Bali Discovery

Health Protocols for Indonesian Divers

Indonesian Tourism Ministry Provides Guidelines for Safe Diving.

The Indonesian Ministry for Tourism and the Creative Economy is expanding and socializing its protocols for Cleanliness, Health, Safety, and the Environment (CHSE) for use by Indonesia’s diving and snorkeling industry.

The Ministry of Tourism has socialized  CHSE standards for the diving and snorkeling sector on Tuesday, 06 October 2020, that are now shared on the Ministry’s Youtube channel.

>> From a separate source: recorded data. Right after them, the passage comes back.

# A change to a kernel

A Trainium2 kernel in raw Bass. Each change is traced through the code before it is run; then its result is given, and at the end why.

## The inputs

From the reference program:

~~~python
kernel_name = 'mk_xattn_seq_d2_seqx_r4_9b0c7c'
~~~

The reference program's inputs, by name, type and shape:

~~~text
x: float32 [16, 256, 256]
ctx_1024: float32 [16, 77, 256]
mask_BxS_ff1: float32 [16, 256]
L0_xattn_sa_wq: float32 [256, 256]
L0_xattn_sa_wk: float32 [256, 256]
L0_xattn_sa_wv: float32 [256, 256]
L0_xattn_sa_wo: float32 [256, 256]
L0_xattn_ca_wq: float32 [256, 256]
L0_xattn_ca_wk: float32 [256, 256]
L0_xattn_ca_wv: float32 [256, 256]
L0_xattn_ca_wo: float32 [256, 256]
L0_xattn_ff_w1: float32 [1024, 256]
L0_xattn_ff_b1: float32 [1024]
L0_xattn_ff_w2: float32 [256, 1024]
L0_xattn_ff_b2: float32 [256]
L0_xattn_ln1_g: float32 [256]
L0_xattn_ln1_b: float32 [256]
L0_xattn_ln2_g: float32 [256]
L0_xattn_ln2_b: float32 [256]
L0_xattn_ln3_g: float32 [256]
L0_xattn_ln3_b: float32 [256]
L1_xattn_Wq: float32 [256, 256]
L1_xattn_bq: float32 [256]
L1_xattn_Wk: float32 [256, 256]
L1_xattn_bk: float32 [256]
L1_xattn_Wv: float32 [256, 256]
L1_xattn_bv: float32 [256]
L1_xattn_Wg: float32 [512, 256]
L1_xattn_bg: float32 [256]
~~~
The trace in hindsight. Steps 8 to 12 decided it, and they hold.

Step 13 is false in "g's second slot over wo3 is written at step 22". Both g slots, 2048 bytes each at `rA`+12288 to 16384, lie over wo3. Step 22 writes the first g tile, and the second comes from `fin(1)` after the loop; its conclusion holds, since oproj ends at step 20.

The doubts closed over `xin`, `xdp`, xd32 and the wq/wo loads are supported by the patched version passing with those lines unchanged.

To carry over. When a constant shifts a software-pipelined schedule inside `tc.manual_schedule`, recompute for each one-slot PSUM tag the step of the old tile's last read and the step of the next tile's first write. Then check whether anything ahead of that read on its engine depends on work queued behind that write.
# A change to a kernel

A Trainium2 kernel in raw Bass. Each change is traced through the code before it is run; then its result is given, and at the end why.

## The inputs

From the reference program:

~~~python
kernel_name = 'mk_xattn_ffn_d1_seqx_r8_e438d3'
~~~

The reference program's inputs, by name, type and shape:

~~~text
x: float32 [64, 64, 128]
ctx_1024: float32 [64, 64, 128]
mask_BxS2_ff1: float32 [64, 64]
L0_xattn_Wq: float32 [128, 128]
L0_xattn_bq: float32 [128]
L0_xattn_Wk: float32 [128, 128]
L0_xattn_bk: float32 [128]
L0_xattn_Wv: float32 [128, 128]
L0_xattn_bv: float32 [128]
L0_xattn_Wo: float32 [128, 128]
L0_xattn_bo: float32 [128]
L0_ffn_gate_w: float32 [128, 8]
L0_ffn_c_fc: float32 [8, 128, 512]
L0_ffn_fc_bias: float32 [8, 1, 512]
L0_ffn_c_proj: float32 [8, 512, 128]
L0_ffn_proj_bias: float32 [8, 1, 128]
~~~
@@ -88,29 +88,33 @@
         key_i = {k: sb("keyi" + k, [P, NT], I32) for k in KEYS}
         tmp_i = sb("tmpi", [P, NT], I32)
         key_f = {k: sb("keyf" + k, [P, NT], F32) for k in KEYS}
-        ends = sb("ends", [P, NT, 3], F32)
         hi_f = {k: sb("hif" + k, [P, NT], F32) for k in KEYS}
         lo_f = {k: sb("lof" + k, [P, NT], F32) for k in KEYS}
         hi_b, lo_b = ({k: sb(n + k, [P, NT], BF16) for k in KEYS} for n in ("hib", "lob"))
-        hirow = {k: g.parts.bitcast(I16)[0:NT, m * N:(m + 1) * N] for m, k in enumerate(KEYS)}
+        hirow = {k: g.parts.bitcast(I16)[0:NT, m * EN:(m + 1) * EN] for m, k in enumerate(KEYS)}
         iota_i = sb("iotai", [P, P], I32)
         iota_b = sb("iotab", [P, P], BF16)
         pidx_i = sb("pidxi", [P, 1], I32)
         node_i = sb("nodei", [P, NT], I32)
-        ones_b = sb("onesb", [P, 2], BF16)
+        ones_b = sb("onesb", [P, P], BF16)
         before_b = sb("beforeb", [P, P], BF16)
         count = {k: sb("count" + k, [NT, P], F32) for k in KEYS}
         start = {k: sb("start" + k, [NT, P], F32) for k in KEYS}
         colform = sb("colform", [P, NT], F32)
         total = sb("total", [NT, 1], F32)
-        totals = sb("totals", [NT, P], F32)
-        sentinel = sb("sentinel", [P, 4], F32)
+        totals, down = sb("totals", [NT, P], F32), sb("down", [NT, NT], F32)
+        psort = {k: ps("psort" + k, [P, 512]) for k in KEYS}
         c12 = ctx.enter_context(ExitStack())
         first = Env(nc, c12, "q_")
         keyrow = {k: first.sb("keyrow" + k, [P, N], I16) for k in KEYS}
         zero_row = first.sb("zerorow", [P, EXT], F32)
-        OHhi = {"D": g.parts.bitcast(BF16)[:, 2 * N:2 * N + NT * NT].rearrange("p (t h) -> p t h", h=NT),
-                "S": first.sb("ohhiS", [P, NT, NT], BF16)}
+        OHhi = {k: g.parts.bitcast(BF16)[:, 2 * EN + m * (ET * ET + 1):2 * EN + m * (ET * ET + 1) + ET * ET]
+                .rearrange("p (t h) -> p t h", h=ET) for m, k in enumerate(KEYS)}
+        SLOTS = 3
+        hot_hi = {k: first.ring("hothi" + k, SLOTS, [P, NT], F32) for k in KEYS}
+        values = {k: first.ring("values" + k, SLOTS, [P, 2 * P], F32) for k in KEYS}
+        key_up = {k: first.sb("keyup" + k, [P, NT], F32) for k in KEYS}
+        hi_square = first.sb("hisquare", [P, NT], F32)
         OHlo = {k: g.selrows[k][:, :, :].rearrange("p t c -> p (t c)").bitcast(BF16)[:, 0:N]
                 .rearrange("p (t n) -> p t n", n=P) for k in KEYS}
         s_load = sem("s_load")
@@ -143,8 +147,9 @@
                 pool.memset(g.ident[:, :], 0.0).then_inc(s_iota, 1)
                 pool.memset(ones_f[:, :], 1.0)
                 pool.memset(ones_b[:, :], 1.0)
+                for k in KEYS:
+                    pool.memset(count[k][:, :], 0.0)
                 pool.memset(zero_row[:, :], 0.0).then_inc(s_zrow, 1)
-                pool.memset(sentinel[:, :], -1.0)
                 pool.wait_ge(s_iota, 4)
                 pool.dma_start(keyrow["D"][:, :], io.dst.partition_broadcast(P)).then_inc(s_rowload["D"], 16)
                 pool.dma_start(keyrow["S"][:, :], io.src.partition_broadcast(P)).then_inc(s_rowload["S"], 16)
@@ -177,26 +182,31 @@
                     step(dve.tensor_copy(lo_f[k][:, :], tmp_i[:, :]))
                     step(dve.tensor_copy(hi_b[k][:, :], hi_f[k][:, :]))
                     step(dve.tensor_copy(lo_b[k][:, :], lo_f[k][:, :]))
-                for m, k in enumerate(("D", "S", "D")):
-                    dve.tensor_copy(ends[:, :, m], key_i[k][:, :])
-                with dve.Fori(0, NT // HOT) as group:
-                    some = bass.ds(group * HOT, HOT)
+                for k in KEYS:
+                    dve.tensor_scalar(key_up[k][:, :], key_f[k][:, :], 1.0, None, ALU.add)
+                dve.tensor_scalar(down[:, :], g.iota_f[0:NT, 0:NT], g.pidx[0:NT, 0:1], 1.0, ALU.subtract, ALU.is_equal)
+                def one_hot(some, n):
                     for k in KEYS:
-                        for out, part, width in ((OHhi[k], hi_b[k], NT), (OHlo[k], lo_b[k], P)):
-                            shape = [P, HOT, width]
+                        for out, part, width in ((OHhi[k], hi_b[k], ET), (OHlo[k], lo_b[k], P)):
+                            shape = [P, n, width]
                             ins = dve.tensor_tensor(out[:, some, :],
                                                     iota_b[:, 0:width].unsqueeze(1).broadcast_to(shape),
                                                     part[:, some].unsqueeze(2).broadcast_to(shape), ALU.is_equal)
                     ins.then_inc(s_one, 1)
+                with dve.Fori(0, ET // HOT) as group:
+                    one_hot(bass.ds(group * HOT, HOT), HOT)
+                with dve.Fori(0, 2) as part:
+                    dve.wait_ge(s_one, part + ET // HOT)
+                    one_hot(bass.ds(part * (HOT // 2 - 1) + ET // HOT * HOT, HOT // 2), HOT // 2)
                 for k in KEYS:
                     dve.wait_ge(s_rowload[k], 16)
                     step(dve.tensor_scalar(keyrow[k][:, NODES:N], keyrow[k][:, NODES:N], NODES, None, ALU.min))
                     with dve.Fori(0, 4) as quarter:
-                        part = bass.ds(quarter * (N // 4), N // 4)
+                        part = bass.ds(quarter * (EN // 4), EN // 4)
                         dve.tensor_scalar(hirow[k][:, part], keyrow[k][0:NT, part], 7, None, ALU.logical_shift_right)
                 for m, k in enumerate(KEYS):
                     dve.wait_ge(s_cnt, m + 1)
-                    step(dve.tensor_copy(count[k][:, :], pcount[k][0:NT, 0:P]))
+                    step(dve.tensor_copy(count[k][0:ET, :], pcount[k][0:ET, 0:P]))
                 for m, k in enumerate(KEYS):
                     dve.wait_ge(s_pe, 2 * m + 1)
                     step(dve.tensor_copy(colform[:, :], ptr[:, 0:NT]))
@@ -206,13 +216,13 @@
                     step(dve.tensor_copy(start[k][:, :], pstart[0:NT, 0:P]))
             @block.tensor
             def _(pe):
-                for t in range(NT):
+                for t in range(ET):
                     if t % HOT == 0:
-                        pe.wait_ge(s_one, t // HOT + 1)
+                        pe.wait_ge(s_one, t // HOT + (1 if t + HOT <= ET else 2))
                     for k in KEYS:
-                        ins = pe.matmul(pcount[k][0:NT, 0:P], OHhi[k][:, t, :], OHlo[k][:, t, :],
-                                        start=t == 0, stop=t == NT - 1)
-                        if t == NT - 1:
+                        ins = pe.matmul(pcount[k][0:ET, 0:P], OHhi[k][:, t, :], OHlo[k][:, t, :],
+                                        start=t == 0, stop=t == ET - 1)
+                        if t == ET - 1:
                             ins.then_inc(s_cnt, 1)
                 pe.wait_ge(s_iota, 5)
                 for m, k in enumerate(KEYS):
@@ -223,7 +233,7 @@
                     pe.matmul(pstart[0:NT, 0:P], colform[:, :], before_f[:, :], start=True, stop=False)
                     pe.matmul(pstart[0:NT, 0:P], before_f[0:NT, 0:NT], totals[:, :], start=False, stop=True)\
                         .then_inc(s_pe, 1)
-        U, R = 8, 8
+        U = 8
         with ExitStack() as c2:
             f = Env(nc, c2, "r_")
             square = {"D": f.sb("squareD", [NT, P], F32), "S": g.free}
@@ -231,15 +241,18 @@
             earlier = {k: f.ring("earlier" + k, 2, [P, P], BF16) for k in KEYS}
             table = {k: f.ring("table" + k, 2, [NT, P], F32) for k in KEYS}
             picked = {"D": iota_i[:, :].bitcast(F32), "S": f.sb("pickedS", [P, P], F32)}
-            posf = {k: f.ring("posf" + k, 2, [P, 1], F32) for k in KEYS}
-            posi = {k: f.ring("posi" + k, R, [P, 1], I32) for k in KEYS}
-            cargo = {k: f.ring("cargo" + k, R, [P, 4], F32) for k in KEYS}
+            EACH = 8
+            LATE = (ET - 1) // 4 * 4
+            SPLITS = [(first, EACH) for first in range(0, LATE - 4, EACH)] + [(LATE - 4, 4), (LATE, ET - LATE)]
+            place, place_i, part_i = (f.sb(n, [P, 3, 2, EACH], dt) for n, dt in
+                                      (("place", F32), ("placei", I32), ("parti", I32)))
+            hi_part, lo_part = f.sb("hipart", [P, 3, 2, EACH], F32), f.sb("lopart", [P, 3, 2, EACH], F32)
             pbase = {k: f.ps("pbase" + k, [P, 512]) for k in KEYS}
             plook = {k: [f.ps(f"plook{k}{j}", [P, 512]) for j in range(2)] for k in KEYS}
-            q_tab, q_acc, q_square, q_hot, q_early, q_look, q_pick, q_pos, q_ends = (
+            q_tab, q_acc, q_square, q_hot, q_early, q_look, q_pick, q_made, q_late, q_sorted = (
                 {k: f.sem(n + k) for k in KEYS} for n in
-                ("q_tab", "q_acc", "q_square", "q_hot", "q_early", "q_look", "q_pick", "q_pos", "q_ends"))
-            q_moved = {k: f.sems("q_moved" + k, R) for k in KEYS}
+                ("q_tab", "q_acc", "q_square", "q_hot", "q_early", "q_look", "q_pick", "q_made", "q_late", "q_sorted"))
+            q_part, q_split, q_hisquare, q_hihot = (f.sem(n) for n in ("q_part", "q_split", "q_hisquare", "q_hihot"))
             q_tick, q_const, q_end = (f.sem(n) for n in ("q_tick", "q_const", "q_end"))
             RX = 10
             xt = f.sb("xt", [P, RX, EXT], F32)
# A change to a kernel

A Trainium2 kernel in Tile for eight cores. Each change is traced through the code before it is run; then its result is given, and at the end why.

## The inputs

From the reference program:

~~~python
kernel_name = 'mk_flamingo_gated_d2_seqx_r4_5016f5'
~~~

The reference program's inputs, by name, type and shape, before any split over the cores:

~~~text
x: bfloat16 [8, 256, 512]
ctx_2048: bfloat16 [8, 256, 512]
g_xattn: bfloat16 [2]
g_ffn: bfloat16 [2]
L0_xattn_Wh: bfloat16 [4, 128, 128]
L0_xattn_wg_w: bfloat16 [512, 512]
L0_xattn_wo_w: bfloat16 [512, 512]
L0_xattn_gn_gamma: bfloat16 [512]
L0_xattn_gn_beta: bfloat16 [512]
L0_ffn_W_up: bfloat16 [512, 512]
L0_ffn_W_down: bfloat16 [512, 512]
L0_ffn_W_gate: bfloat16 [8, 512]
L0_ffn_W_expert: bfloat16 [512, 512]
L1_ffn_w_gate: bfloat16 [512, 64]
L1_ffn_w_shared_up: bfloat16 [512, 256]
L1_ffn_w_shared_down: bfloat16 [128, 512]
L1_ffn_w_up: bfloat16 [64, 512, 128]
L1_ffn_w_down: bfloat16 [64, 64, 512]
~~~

The Ministry’s CHSE Team leader for diving and snorkeling, Abimanju Carnadie, said the training is based on input provided by the Ministry of Health, the World Health Organization (WHO), and related agencies.

To complement the specialized training, the Tourism Ministry has also prepared a 37-page guide, presented in Indonesian and English.

The publication provides general guidelines on CHSE for people participating in diving and snorkeling activities. Recommendations on not sharing diving equipment, maintaining physical distance, and other safe practice is presented.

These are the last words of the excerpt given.